Your first consideration when choosing a name for your LLC is that it be unique from any other business in the state of Florida. You can quickly and easily do a name check on the Florida Sunbiz website to verify the business name you want is available.
In order to comply with Florida state law, your company’s name must end with some form of the term “Limited Liability Company.” This can appear as the whole phrase written out or one of the following abbreviated forms: “Limited Company,” “LLC,” or “L.L.C.” You can also choose to use abbreviations for the words “Limited” and “Company” as “Ltd.” or “Co.” respectively. You must avoid words that could suggest your LLC is a government agency. Also, using words associated with some qualified professions (e.g., attorneys, doctors, engineers, etc.) are restricted and will require additional paperwork, as will using names associated with financial institutions (such as a bank).
To officially create your LLC in the state of Florida, you’ll need to complete the Articles of Organization paperwork and file them with the Florida Department of State Sunbiz Website. For a $125 fee, this can be done either online or by mail.
When filing online or by mail, you will be asked for the name and address of the person or persons authorized to manage your LLC. Only LLC managers should be listed here. If this section is left blank, the state will assume your LLC is member-managed and member privacy will be protected. If your LLC is manager-managed, then only the manager’s name is required unless they are a company or an authorized representative (like a registered agent service).
To complete this form you will need to know the following:
You may want to consider preparing an operating agreement to outline the ownership and operating procedures for your LLC. Though not required by the state, an operating agreement will set the guidelines for running your company.
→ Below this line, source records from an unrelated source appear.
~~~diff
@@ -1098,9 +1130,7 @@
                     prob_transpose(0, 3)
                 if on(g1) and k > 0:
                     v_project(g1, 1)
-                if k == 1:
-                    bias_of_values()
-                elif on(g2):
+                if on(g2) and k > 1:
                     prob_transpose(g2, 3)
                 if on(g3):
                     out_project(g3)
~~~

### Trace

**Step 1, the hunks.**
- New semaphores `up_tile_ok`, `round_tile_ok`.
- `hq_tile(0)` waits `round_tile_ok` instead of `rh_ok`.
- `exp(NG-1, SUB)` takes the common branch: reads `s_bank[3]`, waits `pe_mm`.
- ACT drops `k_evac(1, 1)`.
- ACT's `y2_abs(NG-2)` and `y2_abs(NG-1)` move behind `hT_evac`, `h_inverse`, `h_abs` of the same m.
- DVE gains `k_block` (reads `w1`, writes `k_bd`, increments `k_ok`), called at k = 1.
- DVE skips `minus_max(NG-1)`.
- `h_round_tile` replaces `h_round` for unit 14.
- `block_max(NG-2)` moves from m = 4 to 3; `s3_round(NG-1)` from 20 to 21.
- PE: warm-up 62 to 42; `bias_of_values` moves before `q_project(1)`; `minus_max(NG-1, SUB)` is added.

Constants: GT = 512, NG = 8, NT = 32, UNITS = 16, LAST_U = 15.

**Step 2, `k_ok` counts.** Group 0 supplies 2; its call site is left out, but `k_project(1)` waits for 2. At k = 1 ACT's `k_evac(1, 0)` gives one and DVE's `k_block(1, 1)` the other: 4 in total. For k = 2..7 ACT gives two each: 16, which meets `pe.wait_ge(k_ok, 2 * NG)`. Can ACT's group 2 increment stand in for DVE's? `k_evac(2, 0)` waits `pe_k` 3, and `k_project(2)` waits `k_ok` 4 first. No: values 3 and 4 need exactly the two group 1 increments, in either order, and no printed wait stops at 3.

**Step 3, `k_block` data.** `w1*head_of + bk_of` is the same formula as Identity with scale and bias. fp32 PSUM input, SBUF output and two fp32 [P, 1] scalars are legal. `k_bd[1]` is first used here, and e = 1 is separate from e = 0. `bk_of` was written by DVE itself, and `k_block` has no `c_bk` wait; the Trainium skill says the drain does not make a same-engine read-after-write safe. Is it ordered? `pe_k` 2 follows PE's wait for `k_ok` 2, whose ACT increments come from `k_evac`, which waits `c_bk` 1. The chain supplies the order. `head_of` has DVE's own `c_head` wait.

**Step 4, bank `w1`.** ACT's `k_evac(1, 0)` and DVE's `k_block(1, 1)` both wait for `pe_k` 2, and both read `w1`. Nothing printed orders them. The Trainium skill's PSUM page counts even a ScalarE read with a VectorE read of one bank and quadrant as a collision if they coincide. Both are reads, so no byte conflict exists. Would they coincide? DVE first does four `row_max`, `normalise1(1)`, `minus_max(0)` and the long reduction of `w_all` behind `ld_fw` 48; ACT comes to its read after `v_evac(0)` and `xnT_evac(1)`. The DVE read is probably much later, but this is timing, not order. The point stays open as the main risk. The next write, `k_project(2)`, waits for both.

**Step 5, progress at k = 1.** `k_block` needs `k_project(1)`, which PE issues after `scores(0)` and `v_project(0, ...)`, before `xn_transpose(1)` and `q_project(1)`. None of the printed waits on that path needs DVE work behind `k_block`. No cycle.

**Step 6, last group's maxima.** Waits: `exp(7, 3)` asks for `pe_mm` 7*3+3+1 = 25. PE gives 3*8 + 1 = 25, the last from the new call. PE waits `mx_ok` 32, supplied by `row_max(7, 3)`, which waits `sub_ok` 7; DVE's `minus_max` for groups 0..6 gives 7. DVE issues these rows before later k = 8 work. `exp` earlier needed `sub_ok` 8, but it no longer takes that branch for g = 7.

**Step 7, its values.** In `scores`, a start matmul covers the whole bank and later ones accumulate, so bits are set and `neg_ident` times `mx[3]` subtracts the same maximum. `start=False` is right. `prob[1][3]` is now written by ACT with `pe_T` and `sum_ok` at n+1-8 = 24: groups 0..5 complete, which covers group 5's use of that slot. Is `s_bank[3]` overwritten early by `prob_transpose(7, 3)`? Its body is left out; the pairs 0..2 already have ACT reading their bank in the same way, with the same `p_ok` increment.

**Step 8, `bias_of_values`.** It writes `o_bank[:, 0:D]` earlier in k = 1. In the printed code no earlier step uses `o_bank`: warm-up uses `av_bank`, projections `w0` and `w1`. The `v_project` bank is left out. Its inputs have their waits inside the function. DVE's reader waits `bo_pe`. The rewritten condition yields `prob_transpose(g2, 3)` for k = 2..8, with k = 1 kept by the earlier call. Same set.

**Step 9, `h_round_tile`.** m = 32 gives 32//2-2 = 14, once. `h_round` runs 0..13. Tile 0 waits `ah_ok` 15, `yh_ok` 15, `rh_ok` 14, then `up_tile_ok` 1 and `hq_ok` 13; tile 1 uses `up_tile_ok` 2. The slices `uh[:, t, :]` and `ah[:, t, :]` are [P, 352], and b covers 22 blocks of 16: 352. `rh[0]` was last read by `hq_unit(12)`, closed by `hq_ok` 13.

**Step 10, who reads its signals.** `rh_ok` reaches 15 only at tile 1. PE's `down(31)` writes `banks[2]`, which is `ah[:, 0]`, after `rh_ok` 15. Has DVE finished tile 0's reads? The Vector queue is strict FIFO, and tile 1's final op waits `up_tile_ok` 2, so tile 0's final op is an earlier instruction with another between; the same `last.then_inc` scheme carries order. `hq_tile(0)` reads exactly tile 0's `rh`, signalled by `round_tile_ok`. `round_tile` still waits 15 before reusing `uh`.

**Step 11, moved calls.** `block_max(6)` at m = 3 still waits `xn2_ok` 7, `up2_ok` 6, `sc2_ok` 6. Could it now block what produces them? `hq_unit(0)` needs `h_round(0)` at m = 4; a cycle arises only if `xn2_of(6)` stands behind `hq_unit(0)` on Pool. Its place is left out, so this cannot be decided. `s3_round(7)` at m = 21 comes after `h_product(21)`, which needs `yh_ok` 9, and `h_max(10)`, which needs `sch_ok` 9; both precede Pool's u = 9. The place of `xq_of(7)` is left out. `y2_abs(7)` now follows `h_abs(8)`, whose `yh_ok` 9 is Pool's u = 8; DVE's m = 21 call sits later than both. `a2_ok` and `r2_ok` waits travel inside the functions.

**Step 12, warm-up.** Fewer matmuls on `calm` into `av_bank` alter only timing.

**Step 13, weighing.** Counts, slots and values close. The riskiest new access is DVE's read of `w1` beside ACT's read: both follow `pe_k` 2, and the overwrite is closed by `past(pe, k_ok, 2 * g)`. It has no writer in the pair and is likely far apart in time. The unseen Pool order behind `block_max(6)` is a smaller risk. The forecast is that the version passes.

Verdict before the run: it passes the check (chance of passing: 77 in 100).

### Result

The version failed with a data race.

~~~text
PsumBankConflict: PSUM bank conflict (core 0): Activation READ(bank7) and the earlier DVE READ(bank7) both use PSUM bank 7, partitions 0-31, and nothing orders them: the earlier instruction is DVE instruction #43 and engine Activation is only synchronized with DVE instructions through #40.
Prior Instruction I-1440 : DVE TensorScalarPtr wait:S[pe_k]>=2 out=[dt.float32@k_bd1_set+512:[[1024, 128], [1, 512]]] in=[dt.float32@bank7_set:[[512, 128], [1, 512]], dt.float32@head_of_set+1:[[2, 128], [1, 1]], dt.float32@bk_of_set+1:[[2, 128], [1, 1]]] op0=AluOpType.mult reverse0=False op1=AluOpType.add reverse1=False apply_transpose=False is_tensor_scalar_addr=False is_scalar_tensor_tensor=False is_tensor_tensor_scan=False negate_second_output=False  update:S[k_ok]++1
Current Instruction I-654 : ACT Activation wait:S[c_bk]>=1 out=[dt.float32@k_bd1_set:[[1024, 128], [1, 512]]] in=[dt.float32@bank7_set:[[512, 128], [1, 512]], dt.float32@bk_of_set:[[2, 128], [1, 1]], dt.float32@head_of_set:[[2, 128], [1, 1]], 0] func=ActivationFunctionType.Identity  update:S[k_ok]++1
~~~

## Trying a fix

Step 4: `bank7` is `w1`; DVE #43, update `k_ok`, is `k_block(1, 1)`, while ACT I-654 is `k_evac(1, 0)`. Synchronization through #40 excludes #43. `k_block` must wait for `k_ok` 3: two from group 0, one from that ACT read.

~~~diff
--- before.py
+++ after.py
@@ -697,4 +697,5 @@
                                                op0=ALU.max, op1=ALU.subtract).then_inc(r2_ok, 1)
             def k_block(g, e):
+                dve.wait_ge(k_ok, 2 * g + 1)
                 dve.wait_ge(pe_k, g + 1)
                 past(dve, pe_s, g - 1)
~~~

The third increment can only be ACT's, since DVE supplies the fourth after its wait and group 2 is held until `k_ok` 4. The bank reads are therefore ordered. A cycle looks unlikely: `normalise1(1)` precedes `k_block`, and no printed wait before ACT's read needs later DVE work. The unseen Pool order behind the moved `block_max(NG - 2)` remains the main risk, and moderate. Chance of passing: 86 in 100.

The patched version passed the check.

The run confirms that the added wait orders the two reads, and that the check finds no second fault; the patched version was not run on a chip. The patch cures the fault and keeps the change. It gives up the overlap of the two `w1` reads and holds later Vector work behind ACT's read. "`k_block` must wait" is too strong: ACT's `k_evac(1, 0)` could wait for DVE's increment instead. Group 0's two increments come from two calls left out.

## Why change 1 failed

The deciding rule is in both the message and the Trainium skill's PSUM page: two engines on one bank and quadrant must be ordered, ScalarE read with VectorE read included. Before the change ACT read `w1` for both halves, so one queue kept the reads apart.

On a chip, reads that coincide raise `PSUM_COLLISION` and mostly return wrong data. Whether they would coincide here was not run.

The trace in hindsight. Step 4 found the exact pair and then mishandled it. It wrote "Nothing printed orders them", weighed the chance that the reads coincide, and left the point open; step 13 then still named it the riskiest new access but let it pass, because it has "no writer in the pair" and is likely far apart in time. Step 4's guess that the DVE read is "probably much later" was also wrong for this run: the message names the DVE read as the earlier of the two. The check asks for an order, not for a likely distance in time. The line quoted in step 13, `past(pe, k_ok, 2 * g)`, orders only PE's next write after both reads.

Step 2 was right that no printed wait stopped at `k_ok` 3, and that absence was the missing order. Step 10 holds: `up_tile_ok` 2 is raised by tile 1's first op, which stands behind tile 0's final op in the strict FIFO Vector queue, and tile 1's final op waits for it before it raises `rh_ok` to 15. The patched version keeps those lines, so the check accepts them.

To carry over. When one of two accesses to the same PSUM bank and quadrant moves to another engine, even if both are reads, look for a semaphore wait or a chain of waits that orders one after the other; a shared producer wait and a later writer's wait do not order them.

This does not need to be filed with the state, but it can go a long way to ensuring your company’s success.
An IRS Employer Identification Number (EIN) is required of your LLC unless it is a single-member LLC with no employees. Obtaining an EIN is as easy as completing the application on the IRS website.
It’s possible your company will need to register with the Florida Department of Revenue. Whether or not your company needs to follow this step will depend on the exact types of taxes it will be collecting and/or has been collecting from the state. The Florida Business Tax Application, Form DR-1, can be filed online or by mail.
If you are selling a physical product, you’ll usually need to register for a seller’s permit through the Florida Department of Revenue website.
If you have employees in Florida, you will need to register for the Florida Reemployment Tax. New employers pay an initial tax rate of 2.7% on the first $7,000 of yearly wages paid to employees.
If your company is a foreign LLC, also referred to as an out-of-state LLC, wanting to do business in Florida, you will still need to follow all the steps outlined above.
You will need to file a Qualification of Foreign LLC formwith the Florida Department of State Division of Corporations as well as a Certificate of Existence from your LLC’s domestic or home state. The Certificate of Existence must date back no more than 90 days prior to filing. The filing fee is the same: $125.
The location of and specific type of business you are creating can potentially require federal, state-authorized, and/or local business licenses.
Visiting the Florida Business Resource page can help you determine what state and local licenses and permits you may need. The U.S. Small Business Administration has a page you can check to see if your business activity requires federal licenses or permits. You can also hire a professional service to do this for you.